Devirtualization avoids this entirely when the compiler can prove the concrete type at the call site. The final specifier is the clearest signal:

class FastTransform final : public Transform {
    float apply(float x) override { return x * 2.5f; }
};

void process(FastTransform* t, float* arr, int n) {
    for (int i = 0; i < n; i++) {
        arr[i] = t->apply(arr[i]);  // devirtualized: FastTransform is final
    }
}

With final, the indirect dispatch disappears. The method call resolves to a direct call, which the compiler can then inline and vectorize through the usual path. Link-time optimization extends devirtualization across translation unit boundaries via whole-program type analysis; if LTO determines only one concrete implementation of a virtual method is visible in the entire binary, it will devirtualize speculatively with a runtime type guard.

Where to Draw the Line

None of this is an argument against std::function or virtual interfaces. It is an argument for knowing where they appear in the runtime profile.

A callback registered once at initialization and invoked rarely costs nothing measurable to store in std::function. A filtering predicate called 50 million times per second in a processing loop is a different situation. The design pattern most performance-sensitive C++ libraries use separates these concerns explicitly:

class Pipeline {
public:
    // Cold path: configured once, type erasure is acceptable
    void set_error_handler(std::function<void(std::string_view)> handler);

    // Hot path: template for full inlining
    template <typename F>
    void process(float* data, int n, F transform);
};

simdjson, from Lemire and colleagues, takes the hot-path visibility argument to its conclusion. The library defines #define really_inline __attribute__((always_inline)) inline and annotates essentially every function on the hot parse path with it. The goal is to present the optimizer with a single large inlined function body covering the entire parsing loop, enabling SIMD vectorization throughout. simdjson reaches 2.5 to 3.5 GB/s JSON parsing throughput; parsers built with conventional function decomposition and the same underlying algorithm typically measure around 0.5 GB/s. The difference is not algorithmic. It is compiler visibility over the hot path.

C++26 introduces std::function_ref, a non-owning callable wrapper without heap allocation or ownership semantics, useful for passing callbacks by reference without the overhead of constructing a std::function. It is lighter for transient callback passing, but it still uses type erasure internally. Invocation still goes through an indirect call. For passing callbacks to configuration APIs or event handlers, it is a better default than std::function; for hot inner loops, the inlining picture is unchanged.

The Pattern

std::function, virtual dispatch, and non-inlined direct calls are all instances of the same root cause: the optimizer cannot transform what it cannot see. The visible overhead of 5 to 15 nanoseconds per call is only part of the cost. The invisible overhead is the SIMD vectorization, constant folding, and loop optimization that become possible only when the call boundary disappears.
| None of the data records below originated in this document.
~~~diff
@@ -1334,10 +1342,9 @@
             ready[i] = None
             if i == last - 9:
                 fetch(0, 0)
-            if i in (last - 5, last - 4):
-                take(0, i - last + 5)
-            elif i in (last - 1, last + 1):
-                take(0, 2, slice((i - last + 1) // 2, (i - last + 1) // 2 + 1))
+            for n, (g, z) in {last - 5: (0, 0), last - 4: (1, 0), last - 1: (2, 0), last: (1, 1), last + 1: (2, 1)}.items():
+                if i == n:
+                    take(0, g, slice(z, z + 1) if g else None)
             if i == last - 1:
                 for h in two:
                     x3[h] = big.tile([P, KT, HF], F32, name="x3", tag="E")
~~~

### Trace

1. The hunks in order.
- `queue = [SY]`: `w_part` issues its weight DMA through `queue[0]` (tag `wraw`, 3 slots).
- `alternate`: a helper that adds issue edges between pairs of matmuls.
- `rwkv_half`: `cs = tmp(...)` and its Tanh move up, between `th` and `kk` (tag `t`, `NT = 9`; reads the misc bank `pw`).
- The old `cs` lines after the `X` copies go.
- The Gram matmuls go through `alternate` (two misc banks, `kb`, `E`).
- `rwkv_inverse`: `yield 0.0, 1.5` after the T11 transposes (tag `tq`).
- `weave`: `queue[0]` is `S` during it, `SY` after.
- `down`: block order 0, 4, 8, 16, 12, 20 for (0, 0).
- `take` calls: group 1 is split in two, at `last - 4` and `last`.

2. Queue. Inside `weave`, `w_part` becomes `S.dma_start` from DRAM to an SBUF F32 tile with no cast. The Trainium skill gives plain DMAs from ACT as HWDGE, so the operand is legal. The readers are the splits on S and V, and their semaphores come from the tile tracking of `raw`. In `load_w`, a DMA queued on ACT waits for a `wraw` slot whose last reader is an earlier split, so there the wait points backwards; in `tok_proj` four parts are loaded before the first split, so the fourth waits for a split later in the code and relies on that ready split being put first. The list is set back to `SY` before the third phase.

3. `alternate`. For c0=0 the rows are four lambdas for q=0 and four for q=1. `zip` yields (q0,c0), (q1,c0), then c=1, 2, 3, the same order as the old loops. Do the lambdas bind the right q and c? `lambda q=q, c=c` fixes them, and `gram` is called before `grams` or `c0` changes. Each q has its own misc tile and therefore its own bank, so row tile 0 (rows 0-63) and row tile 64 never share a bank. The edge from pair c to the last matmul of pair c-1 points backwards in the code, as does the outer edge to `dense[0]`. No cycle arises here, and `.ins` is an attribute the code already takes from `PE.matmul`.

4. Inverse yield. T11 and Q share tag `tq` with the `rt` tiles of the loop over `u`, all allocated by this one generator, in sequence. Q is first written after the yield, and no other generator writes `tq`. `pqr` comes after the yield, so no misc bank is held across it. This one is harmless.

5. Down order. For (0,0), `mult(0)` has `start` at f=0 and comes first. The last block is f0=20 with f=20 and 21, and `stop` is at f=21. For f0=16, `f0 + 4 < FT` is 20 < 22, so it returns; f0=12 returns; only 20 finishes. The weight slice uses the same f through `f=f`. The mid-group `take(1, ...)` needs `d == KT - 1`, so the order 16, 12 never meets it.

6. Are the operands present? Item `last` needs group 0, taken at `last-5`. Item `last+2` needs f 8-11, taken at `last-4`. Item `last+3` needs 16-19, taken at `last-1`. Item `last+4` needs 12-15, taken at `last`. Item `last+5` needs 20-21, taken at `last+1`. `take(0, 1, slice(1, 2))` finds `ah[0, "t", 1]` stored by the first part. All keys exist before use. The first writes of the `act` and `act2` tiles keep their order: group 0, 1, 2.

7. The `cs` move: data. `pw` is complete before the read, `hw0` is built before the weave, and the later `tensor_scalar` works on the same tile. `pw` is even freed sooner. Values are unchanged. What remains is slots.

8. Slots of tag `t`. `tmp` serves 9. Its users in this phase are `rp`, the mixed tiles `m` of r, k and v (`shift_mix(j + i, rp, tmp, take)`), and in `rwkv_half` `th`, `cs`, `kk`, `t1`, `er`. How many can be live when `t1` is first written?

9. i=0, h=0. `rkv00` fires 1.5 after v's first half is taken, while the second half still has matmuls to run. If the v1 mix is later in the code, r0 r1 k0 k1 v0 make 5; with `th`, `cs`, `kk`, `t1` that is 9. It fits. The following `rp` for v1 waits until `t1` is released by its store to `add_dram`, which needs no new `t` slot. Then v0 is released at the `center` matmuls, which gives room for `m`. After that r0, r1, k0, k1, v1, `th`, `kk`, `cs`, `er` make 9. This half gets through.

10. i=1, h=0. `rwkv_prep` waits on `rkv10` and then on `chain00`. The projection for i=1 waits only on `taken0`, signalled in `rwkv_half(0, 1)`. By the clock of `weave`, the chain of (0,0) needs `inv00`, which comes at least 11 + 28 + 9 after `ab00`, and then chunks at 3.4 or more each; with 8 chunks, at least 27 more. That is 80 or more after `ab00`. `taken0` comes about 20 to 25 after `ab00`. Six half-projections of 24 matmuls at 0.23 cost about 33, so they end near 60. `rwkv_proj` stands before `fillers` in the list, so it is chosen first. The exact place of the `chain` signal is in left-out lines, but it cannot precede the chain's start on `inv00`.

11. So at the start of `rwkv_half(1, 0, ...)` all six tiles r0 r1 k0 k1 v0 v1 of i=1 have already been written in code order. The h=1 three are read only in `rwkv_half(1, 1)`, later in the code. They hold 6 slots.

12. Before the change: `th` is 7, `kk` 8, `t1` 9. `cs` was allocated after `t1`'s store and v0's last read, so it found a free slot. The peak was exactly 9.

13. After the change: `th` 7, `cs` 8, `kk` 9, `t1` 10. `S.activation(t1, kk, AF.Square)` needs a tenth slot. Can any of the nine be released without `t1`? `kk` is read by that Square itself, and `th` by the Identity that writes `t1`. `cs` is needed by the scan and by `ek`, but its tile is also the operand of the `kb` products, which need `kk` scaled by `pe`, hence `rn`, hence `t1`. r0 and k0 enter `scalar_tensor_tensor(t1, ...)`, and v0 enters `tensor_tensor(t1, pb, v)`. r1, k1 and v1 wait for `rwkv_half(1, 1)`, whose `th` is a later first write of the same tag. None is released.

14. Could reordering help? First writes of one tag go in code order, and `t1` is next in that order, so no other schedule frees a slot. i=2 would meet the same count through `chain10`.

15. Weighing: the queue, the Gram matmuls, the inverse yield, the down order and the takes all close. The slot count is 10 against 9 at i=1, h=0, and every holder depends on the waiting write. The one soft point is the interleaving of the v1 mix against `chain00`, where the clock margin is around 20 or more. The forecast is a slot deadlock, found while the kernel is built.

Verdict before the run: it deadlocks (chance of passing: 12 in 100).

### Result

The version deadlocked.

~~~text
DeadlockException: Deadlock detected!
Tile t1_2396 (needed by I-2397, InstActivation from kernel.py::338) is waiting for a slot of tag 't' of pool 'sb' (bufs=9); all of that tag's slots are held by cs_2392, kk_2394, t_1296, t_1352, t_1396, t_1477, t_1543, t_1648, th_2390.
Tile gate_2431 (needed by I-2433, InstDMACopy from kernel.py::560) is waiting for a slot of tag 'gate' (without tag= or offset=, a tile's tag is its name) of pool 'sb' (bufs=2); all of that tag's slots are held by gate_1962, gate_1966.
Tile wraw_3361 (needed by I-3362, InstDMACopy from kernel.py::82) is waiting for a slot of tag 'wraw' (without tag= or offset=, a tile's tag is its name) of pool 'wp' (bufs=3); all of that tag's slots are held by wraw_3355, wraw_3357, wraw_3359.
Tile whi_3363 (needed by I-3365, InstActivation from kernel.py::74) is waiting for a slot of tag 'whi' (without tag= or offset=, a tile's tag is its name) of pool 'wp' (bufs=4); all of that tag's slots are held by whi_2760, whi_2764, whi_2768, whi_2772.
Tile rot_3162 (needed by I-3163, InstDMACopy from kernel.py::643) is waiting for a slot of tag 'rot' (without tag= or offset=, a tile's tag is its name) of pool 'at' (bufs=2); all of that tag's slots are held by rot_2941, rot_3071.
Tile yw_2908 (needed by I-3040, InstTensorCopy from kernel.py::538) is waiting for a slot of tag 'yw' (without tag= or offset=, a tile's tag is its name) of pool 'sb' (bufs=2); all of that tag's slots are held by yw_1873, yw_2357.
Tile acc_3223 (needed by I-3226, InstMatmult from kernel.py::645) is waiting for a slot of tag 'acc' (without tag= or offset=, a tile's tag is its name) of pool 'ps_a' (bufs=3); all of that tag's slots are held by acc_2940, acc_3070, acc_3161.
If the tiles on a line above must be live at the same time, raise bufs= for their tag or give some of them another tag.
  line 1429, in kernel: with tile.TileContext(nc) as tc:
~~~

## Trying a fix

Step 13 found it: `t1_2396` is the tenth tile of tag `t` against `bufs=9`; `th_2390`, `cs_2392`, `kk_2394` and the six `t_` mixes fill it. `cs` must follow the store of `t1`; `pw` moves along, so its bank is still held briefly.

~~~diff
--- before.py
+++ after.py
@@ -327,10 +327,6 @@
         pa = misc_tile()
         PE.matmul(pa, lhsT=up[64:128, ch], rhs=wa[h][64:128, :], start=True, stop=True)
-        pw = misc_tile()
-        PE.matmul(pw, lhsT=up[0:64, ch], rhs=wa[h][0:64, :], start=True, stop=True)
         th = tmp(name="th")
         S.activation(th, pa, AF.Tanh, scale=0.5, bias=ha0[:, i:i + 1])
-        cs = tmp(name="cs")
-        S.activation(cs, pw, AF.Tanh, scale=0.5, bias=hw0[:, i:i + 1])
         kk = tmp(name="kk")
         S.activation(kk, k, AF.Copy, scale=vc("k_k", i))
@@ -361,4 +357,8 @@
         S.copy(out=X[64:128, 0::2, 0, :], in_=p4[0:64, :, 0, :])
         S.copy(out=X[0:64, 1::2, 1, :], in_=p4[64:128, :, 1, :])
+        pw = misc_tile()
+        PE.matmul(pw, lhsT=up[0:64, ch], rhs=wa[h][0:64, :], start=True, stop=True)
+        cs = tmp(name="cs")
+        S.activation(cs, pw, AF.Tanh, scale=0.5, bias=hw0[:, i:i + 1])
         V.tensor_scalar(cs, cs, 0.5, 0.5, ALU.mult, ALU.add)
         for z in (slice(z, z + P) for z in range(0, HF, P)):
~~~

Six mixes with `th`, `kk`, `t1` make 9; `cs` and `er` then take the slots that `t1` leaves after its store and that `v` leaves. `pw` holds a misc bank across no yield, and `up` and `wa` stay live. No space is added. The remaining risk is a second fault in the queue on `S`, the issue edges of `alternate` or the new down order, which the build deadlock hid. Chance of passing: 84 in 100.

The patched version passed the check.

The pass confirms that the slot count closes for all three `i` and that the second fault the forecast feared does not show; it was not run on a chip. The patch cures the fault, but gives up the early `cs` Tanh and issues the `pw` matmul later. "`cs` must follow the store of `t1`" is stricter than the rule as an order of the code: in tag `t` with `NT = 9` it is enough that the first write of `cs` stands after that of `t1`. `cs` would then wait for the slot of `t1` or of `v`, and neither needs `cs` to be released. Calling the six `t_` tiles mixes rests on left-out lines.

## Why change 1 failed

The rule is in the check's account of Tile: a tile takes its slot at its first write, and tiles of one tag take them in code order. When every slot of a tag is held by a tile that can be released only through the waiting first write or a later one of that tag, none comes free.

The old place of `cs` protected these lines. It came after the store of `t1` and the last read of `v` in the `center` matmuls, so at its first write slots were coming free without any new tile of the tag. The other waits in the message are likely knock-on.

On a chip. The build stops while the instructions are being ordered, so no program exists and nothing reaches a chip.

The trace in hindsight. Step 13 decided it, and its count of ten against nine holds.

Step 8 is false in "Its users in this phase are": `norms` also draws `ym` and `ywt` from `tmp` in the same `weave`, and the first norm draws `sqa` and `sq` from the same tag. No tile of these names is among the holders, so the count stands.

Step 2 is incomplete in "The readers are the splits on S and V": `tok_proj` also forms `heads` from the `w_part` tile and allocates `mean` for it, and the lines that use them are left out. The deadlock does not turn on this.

For tight loops that process arrays or perform repeated per-element operations, the choice between a template parameter and a std::function is a performance decision. The template compiles the abstraction away; std::function preserves it at runtime and pays for that preservation on every iteration. Check the assembly with -fopt-info-inline on GCC or -Rpass=inline on Clang to confirm which path the compiler took. If you see a call instruction inside your innermost loop, the vectorizer saw it too and stopped there.